Yeah. But it also messes stuff up from the llama.cpp baseline, and hides or doesn’t support some features/optimizations, and definitely doesn’t support the more efficient iq_k quants of ik_llama.cpp and its specialzied MoE offloading.

And that’s not even getting into the various controversies around ollama (like broken GGUFs or indications they’re going closed source in some form).

…It just depends on how much performance you want to squeeze out, and how much time you want to spend on the endeavor. Small LLMs are kinda marginal though, so IMO its important if you really want to try; otherwise one is probably better off spending a few bucks on an API that doesn’t log requests.

BlackSnack@lemmy.zip · 2 months ago

Bet. Looking into that now.
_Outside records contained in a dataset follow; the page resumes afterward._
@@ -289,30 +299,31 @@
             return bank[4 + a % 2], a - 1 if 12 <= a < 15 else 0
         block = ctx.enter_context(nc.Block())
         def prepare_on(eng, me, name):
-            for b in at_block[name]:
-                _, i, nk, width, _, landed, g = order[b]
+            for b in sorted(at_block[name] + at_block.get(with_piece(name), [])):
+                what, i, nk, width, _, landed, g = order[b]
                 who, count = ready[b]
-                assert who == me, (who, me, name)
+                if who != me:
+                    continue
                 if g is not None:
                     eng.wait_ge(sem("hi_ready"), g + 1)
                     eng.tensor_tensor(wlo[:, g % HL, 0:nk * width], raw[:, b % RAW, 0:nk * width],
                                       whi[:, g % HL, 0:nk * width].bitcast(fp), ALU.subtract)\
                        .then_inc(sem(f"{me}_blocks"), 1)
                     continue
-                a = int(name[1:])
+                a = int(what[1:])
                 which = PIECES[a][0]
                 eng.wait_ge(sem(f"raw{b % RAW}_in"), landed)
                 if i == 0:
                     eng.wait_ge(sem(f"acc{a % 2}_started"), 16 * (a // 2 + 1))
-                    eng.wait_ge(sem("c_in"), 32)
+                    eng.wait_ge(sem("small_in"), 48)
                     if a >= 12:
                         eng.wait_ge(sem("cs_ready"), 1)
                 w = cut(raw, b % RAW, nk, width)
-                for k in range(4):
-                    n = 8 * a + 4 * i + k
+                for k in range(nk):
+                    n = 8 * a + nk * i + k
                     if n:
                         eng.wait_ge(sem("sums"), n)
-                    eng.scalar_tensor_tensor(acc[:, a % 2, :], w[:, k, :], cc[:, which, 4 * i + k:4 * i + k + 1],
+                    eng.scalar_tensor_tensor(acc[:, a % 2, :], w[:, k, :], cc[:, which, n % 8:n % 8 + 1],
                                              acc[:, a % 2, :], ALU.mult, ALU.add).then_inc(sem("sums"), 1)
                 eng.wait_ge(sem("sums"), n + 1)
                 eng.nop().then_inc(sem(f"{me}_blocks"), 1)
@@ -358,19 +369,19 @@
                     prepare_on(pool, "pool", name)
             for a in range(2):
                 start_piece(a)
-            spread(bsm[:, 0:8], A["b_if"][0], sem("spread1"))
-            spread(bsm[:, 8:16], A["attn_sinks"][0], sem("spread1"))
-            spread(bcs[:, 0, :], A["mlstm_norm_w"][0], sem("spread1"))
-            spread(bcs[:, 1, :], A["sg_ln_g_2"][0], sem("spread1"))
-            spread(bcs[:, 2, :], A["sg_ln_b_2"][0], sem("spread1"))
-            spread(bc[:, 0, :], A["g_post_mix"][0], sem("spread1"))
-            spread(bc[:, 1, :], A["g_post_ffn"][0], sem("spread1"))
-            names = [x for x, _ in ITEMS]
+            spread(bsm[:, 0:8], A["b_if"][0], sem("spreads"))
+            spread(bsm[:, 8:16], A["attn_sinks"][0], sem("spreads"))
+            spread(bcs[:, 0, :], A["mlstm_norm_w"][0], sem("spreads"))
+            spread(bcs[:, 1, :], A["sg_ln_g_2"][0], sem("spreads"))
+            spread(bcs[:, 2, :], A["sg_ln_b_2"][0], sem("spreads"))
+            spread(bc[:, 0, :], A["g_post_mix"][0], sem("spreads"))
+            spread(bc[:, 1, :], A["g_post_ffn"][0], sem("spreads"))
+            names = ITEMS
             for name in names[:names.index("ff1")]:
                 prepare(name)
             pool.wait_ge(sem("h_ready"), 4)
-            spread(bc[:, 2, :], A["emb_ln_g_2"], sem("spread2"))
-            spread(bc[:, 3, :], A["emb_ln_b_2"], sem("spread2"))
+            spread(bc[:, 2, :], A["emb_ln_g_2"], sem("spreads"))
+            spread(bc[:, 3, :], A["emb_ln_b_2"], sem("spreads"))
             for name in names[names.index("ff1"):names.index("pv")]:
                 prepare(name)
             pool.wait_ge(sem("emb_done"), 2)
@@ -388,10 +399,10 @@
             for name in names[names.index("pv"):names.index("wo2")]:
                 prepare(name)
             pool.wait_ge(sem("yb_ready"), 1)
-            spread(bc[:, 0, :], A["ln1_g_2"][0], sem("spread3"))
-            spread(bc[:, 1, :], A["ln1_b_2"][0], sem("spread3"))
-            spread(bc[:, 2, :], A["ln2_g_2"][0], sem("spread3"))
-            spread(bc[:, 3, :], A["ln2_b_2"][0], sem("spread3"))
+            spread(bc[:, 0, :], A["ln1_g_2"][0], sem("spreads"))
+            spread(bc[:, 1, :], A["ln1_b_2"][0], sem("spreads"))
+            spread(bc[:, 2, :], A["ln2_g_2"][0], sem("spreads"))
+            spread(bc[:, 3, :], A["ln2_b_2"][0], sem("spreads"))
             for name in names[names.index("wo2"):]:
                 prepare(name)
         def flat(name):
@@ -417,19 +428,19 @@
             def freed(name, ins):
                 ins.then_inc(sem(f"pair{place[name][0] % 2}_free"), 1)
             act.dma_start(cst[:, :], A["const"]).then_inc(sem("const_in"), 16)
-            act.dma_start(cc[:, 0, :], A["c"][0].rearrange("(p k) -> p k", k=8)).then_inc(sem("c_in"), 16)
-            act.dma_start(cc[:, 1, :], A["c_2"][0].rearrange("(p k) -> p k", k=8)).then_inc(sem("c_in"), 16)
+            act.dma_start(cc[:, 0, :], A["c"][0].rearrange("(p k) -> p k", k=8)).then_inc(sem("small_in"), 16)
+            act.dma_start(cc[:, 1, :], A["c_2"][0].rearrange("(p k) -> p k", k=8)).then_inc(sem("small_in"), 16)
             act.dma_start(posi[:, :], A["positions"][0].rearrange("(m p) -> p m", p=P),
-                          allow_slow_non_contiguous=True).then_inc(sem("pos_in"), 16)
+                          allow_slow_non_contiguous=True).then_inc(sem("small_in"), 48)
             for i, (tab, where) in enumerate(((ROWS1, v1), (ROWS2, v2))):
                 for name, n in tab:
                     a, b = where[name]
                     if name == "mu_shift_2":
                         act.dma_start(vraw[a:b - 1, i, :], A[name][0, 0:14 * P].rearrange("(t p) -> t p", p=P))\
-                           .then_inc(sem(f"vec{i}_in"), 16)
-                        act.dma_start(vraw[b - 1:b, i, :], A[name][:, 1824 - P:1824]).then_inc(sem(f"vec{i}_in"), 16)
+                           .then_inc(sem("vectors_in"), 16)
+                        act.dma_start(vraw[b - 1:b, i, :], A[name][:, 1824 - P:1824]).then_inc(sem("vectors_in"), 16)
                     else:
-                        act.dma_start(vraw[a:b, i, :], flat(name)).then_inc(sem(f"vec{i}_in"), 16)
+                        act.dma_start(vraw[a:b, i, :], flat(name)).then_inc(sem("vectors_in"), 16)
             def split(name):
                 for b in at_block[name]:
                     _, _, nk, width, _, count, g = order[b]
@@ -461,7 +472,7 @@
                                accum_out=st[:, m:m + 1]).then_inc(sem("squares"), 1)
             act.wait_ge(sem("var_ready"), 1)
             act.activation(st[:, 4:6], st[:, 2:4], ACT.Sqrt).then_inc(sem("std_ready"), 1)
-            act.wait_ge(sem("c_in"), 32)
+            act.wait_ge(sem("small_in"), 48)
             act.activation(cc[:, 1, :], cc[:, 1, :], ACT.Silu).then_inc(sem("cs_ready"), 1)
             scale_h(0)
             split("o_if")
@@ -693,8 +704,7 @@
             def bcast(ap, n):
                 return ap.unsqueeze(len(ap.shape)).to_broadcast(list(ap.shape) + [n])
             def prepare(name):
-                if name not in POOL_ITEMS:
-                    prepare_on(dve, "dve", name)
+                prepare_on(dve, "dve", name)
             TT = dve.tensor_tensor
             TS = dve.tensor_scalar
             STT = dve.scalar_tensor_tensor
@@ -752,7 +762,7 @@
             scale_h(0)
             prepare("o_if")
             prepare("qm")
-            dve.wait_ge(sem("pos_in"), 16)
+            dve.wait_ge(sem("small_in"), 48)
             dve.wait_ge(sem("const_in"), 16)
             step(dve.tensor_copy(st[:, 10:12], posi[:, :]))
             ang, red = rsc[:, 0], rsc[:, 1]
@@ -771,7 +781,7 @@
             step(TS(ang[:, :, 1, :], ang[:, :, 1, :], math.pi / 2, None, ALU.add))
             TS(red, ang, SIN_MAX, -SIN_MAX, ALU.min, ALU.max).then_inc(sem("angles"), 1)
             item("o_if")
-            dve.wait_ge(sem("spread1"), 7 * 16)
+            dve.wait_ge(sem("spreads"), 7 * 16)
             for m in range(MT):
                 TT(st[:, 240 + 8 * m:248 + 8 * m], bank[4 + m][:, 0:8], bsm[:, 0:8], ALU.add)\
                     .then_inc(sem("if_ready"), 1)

Thanks!

I believe I have 11g of vram, so I should be good to run decent models from what I’ve been told by the other AIs.

brucethemoose@lemmy.world · edit-2 2 months ago

In case I miss your reply, assuming a 3080 + 64 GB of RAM, you want the IQ4_KSS (or IQ3_KS, for more RAM for tabs and stuff) version of this:

https://huggingface.co/ubergarm/GLM-4.5-Air-GGUF

Part of it will run on your GPU, part will live in system RAM, but ik_llama.cpp does the quantizations split and GPU offloading in a particularly efficient way for these kind of ‘MoE’ models. Follow the instructions on that page.

If you ‘only’ have 32GB RAM or less, that’s tricker, and the next question is what kind of speeds do you want. But it’s probably best to wait a few days and see how Qwen3 80B looks when it comes out. Or just go with the IQ4_K version of this: https://huggingface.co/ubergarm/Qwen3-30B-A3B-Thinking-2507-GGUF

And you don’t strickly need the hyper optimization of ik_llama.cpp for a small model like Qwen3 30B. Something easier like lm studio or the llama.cpp docker image would be fine.

Alternatively, you could try to squeeze Gemma 27B into that 11GB VRAM, but it would be tight.

brucethemoose@lemmy.world · edit-2 2 months ago

How much system RAM, and what kind? DDR5?

ik doesn’t have great documentation, so it’d be a lot easier for me to just point you places, heh.

Gladaed@feddit.org · 2 months ago

I recommend technotim’s docker AI stack.